In Firms, investors and capital markets, we proposed that the firm is an organizational structure which is appropriate for producing those goods and services that the entrepreneur believes will yield her a profit. Efficient production is critical in any budget-driven organization. Just like private companies, public institutions are, and should be, concerned with costs and efficiency. We begin this chapter by exploring the concept of production efficiency, and progress to see how it translates into cost management.

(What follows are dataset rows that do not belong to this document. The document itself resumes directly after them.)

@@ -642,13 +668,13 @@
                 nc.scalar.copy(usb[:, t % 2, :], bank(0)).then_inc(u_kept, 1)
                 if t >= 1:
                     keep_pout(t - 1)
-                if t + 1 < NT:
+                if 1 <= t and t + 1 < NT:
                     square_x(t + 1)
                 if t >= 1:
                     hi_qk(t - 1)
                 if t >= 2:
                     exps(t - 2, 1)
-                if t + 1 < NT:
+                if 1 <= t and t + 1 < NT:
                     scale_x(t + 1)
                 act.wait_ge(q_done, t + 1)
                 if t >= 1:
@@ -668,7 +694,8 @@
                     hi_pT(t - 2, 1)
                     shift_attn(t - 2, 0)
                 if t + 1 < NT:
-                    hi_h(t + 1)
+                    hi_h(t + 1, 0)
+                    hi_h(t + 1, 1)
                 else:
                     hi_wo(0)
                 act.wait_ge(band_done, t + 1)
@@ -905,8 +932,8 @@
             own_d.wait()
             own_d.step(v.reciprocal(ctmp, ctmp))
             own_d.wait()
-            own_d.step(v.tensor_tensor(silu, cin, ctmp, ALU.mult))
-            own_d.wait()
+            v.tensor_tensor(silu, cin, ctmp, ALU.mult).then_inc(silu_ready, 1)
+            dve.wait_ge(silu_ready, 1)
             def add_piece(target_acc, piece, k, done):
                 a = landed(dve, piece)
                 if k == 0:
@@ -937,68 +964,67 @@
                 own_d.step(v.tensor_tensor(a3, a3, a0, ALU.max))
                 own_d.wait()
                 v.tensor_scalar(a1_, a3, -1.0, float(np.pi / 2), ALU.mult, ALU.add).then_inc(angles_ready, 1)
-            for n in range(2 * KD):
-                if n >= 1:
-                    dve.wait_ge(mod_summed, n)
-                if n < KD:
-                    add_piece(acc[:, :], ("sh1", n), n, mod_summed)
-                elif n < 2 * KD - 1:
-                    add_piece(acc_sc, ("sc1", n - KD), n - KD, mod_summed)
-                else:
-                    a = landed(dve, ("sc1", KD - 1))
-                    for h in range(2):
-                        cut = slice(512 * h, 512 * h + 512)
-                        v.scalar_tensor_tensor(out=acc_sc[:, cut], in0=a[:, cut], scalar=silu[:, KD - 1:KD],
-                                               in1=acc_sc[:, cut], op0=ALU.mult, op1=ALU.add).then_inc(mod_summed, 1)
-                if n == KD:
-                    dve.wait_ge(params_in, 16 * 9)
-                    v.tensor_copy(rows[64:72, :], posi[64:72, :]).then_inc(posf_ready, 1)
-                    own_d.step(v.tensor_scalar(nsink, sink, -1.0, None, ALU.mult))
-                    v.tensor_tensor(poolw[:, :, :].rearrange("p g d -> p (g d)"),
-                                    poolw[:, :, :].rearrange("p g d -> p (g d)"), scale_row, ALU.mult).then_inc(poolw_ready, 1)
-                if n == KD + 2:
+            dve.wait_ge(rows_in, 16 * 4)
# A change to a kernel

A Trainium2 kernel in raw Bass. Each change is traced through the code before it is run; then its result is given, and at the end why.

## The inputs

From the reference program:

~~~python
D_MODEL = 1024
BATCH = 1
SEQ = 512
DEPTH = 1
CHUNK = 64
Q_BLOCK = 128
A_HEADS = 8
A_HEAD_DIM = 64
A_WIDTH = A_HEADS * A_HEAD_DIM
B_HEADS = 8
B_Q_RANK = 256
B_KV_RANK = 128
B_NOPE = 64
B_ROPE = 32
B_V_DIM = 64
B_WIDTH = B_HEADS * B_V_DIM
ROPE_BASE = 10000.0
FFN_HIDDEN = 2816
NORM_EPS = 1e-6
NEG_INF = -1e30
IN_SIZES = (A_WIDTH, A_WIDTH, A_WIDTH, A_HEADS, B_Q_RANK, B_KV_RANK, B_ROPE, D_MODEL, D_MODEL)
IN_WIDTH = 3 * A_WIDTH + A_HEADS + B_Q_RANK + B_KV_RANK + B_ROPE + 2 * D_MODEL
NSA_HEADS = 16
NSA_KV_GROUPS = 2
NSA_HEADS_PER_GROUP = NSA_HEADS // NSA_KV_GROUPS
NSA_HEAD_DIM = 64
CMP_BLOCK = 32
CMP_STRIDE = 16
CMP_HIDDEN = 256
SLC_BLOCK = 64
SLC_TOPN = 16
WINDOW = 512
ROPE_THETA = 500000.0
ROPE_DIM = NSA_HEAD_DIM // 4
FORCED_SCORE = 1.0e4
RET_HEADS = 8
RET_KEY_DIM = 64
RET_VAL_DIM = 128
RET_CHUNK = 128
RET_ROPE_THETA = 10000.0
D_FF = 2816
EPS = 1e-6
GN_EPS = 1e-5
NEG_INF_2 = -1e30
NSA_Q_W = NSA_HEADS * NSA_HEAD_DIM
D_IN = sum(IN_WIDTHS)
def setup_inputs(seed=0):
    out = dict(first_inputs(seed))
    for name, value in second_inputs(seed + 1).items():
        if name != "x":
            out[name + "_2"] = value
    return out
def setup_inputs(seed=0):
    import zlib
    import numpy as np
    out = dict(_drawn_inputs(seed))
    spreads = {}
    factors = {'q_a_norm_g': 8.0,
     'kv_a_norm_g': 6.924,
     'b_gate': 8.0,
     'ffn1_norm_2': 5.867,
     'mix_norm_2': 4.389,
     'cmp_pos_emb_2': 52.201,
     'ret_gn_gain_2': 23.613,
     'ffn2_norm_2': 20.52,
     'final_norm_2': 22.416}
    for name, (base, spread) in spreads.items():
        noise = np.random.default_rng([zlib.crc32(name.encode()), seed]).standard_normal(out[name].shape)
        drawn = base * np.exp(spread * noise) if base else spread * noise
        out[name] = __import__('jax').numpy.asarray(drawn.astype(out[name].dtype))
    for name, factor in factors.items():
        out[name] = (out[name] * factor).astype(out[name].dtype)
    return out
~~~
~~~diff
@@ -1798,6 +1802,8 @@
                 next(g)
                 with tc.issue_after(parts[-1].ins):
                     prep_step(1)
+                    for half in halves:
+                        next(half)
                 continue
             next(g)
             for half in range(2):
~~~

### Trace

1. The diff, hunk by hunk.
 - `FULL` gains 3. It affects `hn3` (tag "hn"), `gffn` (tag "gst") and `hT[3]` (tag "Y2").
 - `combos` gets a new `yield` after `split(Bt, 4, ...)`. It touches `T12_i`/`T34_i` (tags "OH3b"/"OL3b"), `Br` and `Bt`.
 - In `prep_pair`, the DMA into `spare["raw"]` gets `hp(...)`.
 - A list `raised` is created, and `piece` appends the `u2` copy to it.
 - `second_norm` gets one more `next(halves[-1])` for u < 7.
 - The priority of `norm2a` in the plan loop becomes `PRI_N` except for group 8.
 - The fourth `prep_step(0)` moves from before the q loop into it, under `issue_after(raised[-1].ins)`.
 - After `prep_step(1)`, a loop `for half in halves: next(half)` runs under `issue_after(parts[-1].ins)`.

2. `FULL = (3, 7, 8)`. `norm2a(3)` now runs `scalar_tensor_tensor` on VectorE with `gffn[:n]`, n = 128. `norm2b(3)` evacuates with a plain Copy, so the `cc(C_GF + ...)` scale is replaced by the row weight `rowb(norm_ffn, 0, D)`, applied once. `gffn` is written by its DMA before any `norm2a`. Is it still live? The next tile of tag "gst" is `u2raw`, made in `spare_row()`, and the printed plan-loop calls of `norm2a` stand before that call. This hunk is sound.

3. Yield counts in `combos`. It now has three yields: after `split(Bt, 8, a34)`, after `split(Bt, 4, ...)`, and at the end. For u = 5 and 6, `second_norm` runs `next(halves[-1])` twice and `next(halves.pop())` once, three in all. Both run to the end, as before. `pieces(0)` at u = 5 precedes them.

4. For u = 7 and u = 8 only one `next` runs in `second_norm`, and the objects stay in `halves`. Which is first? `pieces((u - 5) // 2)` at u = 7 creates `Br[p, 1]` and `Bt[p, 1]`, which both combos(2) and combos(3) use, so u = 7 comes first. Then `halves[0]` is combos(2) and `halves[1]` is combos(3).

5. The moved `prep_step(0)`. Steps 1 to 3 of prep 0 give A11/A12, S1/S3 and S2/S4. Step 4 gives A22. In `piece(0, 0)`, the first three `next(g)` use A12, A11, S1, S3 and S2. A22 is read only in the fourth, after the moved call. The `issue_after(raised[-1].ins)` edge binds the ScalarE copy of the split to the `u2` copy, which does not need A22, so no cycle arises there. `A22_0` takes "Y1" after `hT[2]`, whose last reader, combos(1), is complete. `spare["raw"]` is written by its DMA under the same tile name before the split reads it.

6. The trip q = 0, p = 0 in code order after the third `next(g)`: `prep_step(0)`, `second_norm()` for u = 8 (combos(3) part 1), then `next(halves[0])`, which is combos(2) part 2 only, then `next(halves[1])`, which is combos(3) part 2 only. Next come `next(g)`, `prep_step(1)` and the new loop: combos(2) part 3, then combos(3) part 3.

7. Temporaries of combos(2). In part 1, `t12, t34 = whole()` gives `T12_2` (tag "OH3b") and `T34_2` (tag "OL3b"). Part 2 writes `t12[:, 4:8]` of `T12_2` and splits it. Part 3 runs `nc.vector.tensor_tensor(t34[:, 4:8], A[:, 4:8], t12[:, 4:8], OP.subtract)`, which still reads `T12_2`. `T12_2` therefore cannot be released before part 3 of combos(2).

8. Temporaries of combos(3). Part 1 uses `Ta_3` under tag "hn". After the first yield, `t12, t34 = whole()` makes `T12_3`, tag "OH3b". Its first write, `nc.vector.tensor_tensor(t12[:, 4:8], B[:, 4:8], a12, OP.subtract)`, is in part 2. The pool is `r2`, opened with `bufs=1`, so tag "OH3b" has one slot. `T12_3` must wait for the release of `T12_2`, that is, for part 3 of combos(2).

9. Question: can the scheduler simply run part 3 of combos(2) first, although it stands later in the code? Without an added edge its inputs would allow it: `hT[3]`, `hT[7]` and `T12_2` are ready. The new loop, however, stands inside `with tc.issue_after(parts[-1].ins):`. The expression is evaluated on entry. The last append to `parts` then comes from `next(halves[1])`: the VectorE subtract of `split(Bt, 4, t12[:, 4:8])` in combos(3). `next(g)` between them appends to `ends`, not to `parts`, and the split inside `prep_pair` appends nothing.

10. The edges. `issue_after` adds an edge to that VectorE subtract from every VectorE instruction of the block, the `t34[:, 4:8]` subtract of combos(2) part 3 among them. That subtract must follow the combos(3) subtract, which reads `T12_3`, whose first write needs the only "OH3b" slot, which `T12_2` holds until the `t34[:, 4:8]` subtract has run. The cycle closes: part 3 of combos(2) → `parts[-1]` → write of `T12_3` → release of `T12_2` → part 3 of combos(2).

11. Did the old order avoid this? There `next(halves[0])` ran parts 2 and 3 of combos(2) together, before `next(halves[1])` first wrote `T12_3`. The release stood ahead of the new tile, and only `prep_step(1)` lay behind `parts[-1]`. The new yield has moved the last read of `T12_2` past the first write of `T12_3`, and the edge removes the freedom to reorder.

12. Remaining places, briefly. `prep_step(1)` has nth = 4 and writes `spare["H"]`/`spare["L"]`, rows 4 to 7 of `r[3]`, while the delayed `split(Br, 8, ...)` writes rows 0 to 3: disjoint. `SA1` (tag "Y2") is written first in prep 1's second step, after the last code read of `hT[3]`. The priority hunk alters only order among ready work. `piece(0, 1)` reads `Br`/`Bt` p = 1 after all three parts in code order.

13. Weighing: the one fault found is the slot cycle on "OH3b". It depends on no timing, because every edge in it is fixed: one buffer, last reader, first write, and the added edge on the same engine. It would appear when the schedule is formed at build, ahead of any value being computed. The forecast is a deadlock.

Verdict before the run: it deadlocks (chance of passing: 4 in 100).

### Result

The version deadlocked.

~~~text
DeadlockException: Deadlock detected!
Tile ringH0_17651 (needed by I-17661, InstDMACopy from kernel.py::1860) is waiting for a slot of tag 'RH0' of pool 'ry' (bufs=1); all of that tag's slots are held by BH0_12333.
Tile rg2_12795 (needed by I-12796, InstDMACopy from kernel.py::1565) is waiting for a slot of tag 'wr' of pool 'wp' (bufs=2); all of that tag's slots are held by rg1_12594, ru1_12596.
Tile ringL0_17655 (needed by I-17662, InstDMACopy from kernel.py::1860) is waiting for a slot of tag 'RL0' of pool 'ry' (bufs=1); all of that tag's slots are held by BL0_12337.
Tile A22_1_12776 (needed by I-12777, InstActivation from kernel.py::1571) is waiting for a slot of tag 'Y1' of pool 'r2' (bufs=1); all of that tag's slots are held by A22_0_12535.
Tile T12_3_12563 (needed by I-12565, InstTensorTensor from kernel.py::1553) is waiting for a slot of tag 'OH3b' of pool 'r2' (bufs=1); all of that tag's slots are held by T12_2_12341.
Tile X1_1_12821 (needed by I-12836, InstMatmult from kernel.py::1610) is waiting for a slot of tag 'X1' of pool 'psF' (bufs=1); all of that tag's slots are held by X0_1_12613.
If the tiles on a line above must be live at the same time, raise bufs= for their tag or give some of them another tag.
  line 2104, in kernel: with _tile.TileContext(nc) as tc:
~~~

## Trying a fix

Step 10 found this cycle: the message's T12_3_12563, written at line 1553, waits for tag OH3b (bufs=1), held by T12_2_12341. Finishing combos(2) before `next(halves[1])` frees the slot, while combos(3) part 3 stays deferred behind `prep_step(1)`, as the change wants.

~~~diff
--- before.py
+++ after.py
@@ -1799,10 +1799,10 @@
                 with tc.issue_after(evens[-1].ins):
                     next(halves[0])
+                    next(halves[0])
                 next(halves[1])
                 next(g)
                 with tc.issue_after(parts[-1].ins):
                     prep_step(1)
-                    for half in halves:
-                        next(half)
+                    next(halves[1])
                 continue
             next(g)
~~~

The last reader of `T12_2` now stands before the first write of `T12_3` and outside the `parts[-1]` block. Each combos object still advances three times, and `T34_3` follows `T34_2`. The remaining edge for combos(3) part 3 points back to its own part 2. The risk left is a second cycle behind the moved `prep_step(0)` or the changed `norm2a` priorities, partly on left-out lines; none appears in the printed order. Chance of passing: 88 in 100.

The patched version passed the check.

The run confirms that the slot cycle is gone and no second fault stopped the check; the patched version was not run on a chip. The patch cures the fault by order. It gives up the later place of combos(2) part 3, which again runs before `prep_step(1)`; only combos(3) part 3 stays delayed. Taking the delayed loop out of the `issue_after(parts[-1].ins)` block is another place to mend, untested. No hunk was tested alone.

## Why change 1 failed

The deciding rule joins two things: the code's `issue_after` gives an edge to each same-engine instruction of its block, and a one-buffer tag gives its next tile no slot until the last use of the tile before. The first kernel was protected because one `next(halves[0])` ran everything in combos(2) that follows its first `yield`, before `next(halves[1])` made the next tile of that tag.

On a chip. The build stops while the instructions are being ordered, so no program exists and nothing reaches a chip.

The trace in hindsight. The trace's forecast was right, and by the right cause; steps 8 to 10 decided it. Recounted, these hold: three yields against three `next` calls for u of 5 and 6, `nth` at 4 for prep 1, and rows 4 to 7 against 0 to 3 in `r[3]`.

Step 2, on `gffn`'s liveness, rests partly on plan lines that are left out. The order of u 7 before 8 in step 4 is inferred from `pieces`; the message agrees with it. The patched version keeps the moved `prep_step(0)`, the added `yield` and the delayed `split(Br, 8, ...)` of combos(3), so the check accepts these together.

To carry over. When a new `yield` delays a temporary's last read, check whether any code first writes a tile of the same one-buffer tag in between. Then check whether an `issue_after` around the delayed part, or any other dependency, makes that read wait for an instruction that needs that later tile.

The entrepreneur must employ factors of production in order to transform raw materials and other inputs into goods or services. She employs capital and Labour to attain this intermediate goal. The relationship between output and the inputs used in the production process is called a production function. It specifies how much output can be produced with given combinations of inputs. A production function is not restricted to profit-driven organizations. Municipal road repairs are carried out with labour and capital. Students are educated with teachers, classrooms, computers, and books. Each of these is a production process.
Production function: a technological relationship that specifies how much output can be produced with specific amounts of inputs.
Producers strive to be efficient in their operations. Economists distinguish between two concepts of efficiency: One is technological efficiency; the other is economic efficiency. To illustrate the difference, consider the case of auto assembly in Oshawa Megamobile Inc., an auto manufacturer. Megamobile could assemble its vehicles either by using a large number of assembly workers and a plant that has a relatively small amount of machinery, or it could use fewer workers accompanied by more machinery in the form of robots. Each of these processes could be deemed technologically efficient, provided that there is no waste. If the workers without robots are combined with their capital to produce as much as possible, then that production process is technologically efficient. Likewise, in the scenario with robots, if the workers and capital are producing as much as possible, then that process too is efficient in the technological sense.
Technological efficiency means that the maximum output is produced with the given set of inputs.
Economic efficiency is concerned with more than just technological efficiency. Since the entrepreneur’s goal is to make profit, she must consider which technologically efficient process best achieves that objective. More broadly, any budget-driven process should focus on being economically efficient, whether in the public or private sector. An economically efficient production structure is the one that produces output at least cost.
Economic efficiency defines a production structure that produces output at least cost.
Auto-assembly plants the world over have moved to using robots during the last two decades. Why? The reason is not that robots were invented 20 years ago; they were invented long before that. The real reason is that, until recently, this technology was not economically efficient. Robots were too expensive; they were not capable of high-precision assembly. But once their cost declined and their accuracy increased they became economically efficient.
The development of robots represented technological progress. When this progress reached a critical point, entrepreneurs embraced it.
To illustrate the point further, consider the case of garment assembly. There is no doubt that our engineers could make robots capable of joining the pieces of fabric that form garments. This is not beyond our technological abilities. Why, then, do we not have such capital-intensive production processes alongside Oshawa Megamobile? The answer is that, while such a concept could be technologically efficient, it would not be economically efficient. It is more profitable to use large amounts of labour and relatively traditional machines to assemble garments, particularly when labour in Asia is cheap and the garments can be shipped back to Canada inexpensively (in contrast to automobiles).
Efficiency in production is not limited to the manufacturing sector. Farmers must choose the optimal combination of labour, capital and fertilizer to use. In the health and education sectors, efficient supply involves choices on how many high- and low-skill workers to employ, how much traditional physical capital to use, how much information technology to use, based upon the productivity and cost of each.